The performance of primary storage is more likely to affect the performance of your applications than the network, server CPUs, or the size and speed of server memory. That's because storage tends to be the biggest performance bottleneck, especially for applications that rely heavily on a large databases.
That makes testing crucial. Before you buy, you need to know how well your applications perform on the specific storage hardware you're eyeing. As I noted last week, most vendors will provide a loaner for you to test-drive.
Unfortunately, testing storage is not always a straightforward process. It requires a solid understanding of how your applications use storage and how the storage device you're evaluating functions under the hood. Each situation is different; no single test or benchmark can give everyone the answer they're looking for, but you can take some basic evaluative steps to ensure your storage is up to the task.
Knowing what to test
This constraint is one of the main reasons SSD (solid-state disk) arrays are becoming more popular for transaction-intensive applications. However, SSDs cost so much more than conventional disk that their costs can only be justified for high-end applications.
For the most part, we're stuck with disk heads zipping around various physical points on disk platters, working with very small chunks of data over and over. Worse, writes tend to take longer than reads, so write-heavy loads can really whack performance. To give you an idea of how big of a deal this is, I ran a brief, relatively unscientific test on my poor three-year-old laptop.
First, I configured a test that would sequentially read 4KB chunks from a 1GB file. It was able to do this about 3,560 times a second (3,560 IOPS) with an average latency of about 0.25 millisecond per transaction. Pretty good, right? Not so fast.
I reconfigured it to perform that same test, but 30 percent of the time, it would write to the disk instead of reading from it. Now, I only get about 750 disk transactions per second with an average latency of about 1.3 milliseconds per transaction. Worse, but not as bad as it's going to get: I reconfigured it to perform that same 70/30 percent read/write split entirely randomly within that 1GB file, so the disk head would seek all over the place. The result: 80 IOPS and an average latency of about 12 milliseconds. That's nearly 45 times fewer transactions and 48 times more latency per transaction than the sequential read-only test.
There's the rub: Most database platforms create storage workloads that resemble the most challenging of those three tests. To improve the performance of disk subsystems under these types of loads, the most common approach is to spread the work across many physical disks in an array. Generally speaking, the more spindles dedicated to a workload, the faster it will perform.
Iometer allows you to construct fairly complicated tests involving multiple worker processes all simulating different kinds of I/O workloads at the same time. You can even link worker processes on different servers on a network to a single management console to thoroughly test shared SAN storage.

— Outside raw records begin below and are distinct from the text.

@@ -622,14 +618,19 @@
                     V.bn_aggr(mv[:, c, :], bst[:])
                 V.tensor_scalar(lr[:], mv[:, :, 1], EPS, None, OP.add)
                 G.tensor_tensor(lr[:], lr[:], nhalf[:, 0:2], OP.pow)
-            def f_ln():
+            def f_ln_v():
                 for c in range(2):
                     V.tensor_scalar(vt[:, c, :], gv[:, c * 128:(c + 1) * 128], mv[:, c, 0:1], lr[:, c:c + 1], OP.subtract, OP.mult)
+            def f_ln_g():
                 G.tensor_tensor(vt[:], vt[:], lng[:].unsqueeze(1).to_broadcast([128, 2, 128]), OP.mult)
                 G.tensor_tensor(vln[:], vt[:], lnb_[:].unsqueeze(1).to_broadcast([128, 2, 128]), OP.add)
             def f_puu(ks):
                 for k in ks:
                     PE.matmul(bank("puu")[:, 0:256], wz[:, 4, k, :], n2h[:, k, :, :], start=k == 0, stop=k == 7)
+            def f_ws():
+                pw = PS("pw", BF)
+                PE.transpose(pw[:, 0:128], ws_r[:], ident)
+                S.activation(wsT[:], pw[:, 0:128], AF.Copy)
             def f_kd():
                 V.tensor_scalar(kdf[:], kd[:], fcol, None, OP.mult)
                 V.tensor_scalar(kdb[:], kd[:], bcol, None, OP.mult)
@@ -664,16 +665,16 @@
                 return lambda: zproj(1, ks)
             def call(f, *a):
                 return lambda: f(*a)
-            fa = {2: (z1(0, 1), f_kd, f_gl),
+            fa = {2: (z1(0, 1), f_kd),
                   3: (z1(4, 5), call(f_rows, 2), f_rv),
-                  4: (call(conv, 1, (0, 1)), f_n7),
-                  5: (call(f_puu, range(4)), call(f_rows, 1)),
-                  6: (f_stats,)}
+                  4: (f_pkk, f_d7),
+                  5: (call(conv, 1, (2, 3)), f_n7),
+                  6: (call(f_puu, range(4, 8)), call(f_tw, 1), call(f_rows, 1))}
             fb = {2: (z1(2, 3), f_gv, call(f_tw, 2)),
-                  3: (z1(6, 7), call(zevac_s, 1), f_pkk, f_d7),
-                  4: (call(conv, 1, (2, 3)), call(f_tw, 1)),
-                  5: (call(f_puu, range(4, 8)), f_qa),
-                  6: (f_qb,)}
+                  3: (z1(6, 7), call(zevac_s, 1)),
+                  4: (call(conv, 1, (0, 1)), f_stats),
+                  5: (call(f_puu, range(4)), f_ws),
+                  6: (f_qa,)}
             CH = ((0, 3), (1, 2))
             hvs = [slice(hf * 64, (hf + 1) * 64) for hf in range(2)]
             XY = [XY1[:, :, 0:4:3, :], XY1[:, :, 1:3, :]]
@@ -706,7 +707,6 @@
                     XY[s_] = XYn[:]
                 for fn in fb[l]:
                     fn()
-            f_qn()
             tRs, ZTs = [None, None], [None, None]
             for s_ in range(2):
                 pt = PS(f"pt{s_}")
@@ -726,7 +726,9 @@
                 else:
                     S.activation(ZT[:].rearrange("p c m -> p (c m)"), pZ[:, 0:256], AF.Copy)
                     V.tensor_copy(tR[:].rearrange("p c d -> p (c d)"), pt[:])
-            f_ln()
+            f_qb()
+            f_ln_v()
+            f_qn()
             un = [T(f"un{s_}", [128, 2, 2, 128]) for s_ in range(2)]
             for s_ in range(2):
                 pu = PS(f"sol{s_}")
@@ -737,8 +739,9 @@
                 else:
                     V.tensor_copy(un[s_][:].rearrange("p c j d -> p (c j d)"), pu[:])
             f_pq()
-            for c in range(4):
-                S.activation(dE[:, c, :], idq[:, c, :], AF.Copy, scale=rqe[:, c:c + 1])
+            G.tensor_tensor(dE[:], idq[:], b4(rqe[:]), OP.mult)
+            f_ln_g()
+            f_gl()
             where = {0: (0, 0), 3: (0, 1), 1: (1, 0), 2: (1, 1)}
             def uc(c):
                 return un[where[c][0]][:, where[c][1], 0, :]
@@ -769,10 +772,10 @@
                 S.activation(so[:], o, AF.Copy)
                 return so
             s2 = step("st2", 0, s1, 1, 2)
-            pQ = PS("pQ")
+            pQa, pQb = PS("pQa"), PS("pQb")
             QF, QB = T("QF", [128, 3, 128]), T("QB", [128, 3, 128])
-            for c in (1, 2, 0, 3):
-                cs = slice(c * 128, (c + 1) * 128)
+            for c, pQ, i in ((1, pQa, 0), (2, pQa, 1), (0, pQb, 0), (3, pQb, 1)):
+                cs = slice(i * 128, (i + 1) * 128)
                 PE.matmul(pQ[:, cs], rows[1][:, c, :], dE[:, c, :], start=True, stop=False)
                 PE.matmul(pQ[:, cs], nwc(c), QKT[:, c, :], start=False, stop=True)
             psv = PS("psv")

For example, you can configure an eight-threaded test profile, one of which would perform sequential 64KB writes to one LUN while the other seven perform randomized 4KB reads and writes on a different LUN (essentially mimicking the transaction log and database workloads of Microsoft Exchange). Further, you can deploy that same configuration on several servers at once and sum the results from all of them in the same management console -- very useful.
Bonnie++. Bonnie++ is an incredibly simple Unix-based tool originally developed as simply "Bonnie" by Tim Bray and then rewritten in C++ and heavily extended by Russell Coker. Bonnie++ can do many of the same tests that Iometer can, but Bonnie++'s differentiating factor is that it can simulate a file system load as well as a simple block-level disk load.
On Linux/BSD platforms, you have lots of choices about what kinds of file systems to use, ranging from the Linux EXT3 file system through ReiserFS and various ZFS implementations. Each has its own pluses and minuses, and which you use is determined by what kinds of files you're dealing with (creating lots of tiny files, fewer huge files, and so on).
Microsoft Jetstress 2010. Microsoft's Jetstress 2010 is a great example of a purpose-specific disk testing tool. Instead of generating random disk I/O as Iometer does, Jetstress actually implements a realistic approximation of the database back end of a Microsoft Exchange 2010 mailbox server and applies a realistic load against it. Instead of telling you how many IOPS you did and leaving it up to you to extrapolate how that will impact your application performance, Jetstress will tell you how many Exchange users of a given usage profile you can expect to support with the storage you have. Even if you're not running Microsoft Exchange, this can be an exceptionally good way of kicking your storage around with a realistic application usage pattern.
Take snapshots. If your storage device supports snapshots, take some. In fact, take a bunch -- as many as you can ever see yourself using. See if that affects the overall performance (specifically, the small-block transactional write performance). Many storage arrays that support snapshots use what's called a copy-on-write snapshot algorithm. This means that a separate area of the available disk resources is set aside to store changed data. Anytime you write to a volume while a snapshot is in place, the array must first read the data that will be replaced, write it into the snapshot area, then overwrite the original data with the new data. This can substantially degrade write performance in some circumstances.
Use a very large test file. Unless you're working with very small databases and/or files, it's best to use a test file size that is significantly larger than whatever cache might be present on your storage array or array controller. This will allow your testing to fully circumvent most of the benefit that the cache would have granted and gives you a good worst-case idea of how well the disks will perform.
Degrade the array. If you're testing a disk array that uses some form of RAID (I hope you are), try yanking out a disk or two to degrade the array and trigger an array reconstruction onto a hot spare. Array leveling and reconstruction events can substantially degrade overall I/O performance. This is a very good thing to know if your applications are sensitive enough to disk performance bottlenecks that they will bog down when performance drops temporarily. The whole idea of RAID is to allow you to continue unscathed when you lose a disk. It's important to know what the performance cost of losing a disk might be, so you can provision extra storage performance headroom to accommodate it if need be.
Allow the array to fill. Some virtualized SAN platforms use internal disk allocation mechanisms that depend on a certain amount of free array capacity to maintain high levels of performance, often requiring that you keep at least 10 percent of the array empty. To see the repercussions of failing to do this, allow your disk array to fill to the point where it is almost entirely allocated and observe the effects. If your disk array suffers a performance penalty when it's full, then you know to avoid that situation at all costs.